The lower upfront capital investment will compensate for the lower toll revenues
since the toll is levied on lower traffic volume. If this trade off is still adversarial
for the viability, this can be addressed by a higher VGF transferred from the
saving due to lower acquisition costs. In the field the lower acquisition will reduce
objections and facilitate speedy implementation of project. The lower toll and
lesser travel distance / time will be in permanent public interest.

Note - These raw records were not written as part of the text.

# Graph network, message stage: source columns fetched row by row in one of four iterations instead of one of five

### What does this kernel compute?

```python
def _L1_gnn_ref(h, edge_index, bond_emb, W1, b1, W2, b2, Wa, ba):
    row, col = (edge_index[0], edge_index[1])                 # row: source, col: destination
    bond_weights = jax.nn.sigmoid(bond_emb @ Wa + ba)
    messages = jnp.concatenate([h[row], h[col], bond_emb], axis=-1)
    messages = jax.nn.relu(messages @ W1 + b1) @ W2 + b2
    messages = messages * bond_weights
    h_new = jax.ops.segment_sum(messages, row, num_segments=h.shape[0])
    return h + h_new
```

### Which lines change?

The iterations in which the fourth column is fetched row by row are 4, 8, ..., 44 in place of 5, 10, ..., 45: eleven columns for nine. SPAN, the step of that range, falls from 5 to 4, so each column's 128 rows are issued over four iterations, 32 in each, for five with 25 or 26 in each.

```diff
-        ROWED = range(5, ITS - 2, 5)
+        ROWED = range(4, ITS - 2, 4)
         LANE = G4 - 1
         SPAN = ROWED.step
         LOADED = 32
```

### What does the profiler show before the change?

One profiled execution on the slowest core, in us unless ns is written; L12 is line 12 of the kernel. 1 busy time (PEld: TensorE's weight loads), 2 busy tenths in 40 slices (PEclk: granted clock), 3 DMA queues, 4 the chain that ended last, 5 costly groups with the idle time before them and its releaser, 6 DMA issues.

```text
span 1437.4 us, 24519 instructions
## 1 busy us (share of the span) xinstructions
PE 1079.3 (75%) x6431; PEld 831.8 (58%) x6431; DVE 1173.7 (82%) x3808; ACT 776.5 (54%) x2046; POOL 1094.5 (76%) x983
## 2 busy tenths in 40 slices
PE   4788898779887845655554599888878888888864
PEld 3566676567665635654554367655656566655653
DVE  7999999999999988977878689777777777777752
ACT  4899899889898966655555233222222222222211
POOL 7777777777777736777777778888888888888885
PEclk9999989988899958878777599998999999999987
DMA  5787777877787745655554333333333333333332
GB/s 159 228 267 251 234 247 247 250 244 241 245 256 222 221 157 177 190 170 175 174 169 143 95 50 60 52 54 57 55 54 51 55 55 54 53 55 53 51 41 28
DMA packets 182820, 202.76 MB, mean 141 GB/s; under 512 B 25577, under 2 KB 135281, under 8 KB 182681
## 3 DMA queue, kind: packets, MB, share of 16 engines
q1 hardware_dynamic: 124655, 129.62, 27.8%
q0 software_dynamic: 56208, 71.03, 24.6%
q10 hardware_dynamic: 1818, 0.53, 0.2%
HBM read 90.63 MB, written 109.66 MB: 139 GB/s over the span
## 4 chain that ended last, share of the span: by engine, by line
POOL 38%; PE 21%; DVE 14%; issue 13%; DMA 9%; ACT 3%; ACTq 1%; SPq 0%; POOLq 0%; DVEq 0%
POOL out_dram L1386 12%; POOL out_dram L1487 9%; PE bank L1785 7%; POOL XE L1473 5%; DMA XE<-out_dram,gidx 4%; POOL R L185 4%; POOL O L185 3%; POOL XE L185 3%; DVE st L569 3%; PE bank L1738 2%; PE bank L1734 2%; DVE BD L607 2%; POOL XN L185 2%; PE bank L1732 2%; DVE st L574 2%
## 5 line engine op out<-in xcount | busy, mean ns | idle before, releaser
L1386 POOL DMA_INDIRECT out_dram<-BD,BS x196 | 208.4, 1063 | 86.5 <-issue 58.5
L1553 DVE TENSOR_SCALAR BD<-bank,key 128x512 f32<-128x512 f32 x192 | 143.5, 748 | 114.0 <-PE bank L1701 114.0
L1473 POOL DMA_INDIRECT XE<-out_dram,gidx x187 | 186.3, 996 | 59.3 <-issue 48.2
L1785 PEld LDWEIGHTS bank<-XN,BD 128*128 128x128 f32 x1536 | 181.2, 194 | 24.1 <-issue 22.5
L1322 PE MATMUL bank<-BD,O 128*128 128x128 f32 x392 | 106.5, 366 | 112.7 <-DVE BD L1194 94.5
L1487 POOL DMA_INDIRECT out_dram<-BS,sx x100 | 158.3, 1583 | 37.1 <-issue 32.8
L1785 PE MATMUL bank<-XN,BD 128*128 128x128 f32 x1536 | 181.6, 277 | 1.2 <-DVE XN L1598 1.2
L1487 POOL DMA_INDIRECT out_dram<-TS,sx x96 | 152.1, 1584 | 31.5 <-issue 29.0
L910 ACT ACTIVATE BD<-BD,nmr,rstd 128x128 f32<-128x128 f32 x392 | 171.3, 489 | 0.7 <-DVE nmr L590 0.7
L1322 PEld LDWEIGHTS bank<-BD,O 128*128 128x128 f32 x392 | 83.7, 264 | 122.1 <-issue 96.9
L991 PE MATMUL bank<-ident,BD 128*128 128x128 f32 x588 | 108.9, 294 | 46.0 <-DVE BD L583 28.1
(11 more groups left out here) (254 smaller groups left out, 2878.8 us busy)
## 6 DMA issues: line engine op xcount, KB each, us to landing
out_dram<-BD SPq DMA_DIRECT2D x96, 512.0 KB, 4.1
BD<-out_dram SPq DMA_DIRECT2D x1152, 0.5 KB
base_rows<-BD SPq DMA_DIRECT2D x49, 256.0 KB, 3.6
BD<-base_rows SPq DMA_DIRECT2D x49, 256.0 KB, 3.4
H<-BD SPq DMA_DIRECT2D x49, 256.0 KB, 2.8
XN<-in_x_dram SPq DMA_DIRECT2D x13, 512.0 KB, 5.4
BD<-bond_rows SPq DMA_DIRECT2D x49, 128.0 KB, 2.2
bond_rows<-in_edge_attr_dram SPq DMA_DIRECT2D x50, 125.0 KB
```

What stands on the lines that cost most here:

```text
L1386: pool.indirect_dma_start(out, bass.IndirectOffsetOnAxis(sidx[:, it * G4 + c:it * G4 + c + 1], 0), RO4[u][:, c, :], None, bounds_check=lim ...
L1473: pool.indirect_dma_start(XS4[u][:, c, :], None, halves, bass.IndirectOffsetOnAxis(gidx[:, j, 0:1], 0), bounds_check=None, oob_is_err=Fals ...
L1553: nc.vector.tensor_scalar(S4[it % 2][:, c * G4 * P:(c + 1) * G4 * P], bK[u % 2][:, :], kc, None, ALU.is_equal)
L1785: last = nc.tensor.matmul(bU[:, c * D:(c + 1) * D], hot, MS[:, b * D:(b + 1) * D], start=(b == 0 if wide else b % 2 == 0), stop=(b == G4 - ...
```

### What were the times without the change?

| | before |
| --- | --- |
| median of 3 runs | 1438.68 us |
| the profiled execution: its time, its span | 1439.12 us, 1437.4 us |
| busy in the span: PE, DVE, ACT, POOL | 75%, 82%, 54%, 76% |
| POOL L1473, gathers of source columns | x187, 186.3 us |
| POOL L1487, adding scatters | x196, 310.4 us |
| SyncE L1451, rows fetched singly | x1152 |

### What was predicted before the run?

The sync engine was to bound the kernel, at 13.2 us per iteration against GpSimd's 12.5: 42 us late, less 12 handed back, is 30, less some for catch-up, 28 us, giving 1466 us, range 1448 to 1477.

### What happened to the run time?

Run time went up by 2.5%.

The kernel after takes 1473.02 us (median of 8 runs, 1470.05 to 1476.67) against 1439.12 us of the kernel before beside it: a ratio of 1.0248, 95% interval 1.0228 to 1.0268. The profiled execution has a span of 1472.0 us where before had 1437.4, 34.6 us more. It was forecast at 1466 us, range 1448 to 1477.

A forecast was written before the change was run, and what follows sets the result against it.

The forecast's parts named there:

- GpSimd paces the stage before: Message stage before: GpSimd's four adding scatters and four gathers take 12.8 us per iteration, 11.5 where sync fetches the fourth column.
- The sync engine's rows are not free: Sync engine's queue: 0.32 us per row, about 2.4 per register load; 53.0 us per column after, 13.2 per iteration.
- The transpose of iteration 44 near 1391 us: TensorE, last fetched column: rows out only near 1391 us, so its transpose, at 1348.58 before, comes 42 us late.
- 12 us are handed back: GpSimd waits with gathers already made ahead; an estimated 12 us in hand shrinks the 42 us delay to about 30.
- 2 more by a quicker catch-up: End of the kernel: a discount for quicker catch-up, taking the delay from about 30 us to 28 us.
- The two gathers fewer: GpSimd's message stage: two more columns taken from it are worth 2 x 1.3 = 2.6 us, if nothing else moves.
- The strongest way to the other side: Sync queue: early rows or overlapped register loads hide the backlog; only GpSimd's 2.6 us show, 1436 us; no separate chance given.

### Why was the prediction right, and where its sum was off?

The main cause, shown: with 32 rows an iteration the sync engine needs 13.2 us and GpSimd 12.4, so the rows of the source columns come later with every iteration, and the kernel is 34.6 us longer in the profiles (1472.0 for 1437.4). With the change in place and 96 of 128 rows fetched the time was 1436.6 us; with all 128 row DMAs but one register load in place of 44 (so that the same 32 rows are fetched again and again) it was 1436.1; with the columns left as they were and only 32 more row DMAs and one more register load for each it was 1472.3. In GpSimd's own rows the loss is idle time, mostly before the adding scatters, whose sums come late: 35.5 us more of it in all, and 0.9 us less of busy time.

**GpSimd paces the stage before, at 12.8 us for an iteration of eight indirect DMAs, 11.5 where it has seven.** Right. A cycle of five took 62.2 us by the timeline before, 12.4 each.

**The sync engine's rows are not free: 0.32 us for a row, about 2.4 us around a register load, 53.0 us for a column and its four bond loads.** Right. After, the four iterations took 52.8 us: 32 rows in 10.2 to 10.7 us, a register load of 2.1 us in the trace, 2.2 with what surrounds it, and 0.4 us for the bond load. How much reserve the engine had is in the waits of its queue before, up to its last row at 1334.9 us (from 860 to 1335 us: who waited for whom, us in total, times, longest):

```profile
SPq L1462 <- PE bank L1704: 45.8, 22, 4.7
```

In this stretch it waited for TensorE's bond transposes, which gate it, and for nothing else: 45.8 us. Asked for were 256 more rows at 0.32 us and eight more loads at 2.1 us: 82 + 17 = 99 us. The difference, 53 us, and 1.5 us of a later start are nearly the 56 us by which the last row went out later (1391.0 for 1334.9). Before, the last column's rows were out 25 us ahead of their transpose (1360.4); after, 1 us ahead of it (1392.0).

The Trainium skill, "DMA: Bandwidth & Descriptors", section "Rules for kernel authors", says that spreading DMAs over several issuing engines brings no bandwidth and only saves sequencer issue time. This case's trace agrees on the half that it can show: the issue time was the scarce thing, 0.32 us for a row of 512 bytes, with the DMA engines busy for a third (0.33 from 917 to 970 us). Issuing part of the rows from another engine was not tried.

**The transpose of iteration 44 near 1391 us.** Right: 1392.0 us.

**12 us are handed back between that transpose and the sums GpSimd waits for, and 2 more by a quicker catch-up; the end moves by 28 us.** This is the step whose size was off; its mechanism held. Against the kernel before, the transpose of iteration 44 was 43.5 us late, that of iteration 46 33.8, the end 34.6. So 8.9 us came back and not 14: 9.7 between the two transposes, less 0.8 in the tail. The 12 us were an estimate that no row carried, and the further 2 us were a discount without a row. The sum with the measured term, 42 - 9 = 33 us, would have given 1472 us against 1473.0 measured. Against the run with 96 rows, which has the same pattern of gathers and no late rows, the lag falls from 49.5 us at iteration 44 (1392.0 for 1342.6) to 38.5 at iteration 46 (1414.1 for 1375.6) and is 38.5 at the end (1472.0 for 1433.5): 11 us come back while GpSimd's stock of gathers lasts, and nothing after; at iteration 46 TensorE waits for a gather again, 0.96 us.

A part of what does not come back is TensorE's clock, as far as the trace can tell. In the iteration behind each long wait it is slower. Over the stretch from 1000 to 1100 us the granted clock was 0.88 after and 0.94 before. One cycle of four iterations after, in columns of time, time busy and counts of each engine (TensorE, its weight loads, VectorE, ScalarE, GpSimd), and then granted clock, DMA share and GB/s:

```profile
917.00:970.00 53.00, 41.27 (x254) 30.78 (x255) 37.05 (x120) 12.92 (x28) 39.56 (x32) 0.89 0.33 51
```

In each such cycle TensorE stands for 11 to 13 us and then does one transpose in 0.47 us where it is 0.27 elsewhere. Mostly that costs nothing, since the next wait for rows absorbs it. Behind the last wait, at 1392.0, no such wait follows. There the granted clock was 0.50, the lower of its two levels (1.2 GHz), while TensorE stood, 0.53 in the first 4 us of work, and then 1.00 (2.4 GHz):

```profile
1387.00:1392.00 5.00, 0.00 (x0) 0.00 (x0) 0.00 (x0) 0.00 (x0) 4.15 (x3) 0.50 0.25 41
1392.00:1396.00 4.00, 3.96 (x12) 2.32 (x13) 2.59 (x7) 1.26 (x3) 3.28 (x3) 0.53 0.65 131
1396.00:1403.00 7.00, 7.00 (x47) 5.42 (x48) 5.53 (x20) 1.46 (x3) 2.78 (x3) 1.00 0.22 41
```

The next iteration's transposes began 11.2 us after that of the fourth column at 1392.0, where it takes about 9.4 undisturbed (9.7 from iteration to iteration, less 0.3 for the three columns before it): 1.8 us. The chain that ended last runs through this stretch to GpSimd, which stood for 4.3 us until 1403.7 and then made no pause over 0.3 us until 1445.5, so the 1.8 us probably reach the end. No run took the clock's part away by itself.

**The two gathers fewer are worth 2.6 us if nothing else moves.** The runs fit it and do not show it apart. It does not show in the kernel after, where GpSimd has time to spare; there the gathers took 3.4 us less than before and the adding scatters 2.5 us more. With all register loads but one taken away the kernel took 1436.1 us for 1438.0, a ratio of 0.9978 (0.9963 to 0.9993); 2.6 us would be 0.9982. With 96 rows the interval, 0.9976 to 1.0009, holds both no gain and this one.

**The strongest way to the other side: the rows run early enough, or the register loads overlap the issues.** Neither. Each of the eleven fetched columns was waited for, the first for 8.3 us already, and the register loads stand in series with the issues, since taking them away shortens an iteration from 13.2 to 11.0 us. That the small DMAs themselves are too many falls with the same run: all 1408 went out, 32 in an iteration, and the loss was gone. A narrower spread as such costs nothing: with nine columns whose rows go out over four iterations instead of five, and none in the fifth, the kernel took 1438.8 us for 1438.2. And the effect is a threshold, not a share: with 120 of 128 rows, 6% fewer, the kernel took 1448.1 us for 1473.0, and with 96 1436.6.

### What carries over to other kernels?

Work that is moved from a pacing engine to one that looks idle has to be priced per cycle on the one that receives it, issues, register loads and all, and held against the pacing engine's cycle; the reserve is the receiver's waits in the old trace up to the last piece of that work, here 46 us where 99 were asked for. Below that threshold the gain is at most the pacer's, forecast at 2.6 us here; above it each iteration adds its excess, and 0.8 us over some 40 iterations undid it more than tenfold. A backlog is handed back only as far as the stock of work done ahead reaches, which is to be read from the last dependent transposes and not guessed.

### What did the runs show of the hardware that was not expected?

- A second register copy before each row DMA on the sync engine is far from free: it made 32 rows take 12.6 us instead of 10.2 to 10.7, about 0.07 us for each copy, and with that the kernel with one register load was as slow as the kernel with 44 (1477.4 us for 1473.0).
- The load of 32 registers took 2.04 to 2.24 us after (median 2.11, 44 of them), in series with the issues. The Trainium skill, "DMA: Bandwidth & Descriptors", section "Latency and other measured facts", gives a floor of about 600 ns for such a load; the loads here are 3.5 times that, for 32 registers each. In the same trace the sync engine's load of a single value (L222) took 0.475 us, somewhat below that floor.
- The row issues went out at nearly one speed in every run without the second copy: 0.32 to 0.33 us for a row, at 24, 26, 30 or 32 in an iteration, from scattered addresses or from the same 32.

The analysis of the suggested alternative is as follows:

a) The upfront capital cost reduced by 25%, VGF increased by 33% and toll
revenues reduced by 40%. The other benefits (time & fuel saving) could not be
exactly quantified and factored in, as the exact data was not available.
b) After incorporating the variations, the revised FIRR comes to 10.9% and EIRR
is 27.9%. Although FIRR may fall short of the desired level, our opinion is that
when all the factors are fully factored in, the project would be viable
POINTS TO PONDER
1) Economic output of saved land by reduced land acquisition &
development in new areas in the new alignment could not be factored
given the limitations of the framework.
2) The savings for NHAI is substantially higher than additional VGF and
the gap is left out of evaluation since the analysis is only on the viability
of the project considering the base work costs and the benefits. The cost
to the concessioning authority is not included in the overall analysis and
hence theoretically a solution with a low cost to developer and high cost
to NHAI would be termed viable while the vice versa would be termed
unviable.

Recommendations:
Our recommendation is to implement the project as per the revised alignment,
relocation of the toll plaza and increased VGF. Even if financially unviable,
considering the higher economic benefits, even the annuity option from NHAI can
be considered as the last resort option.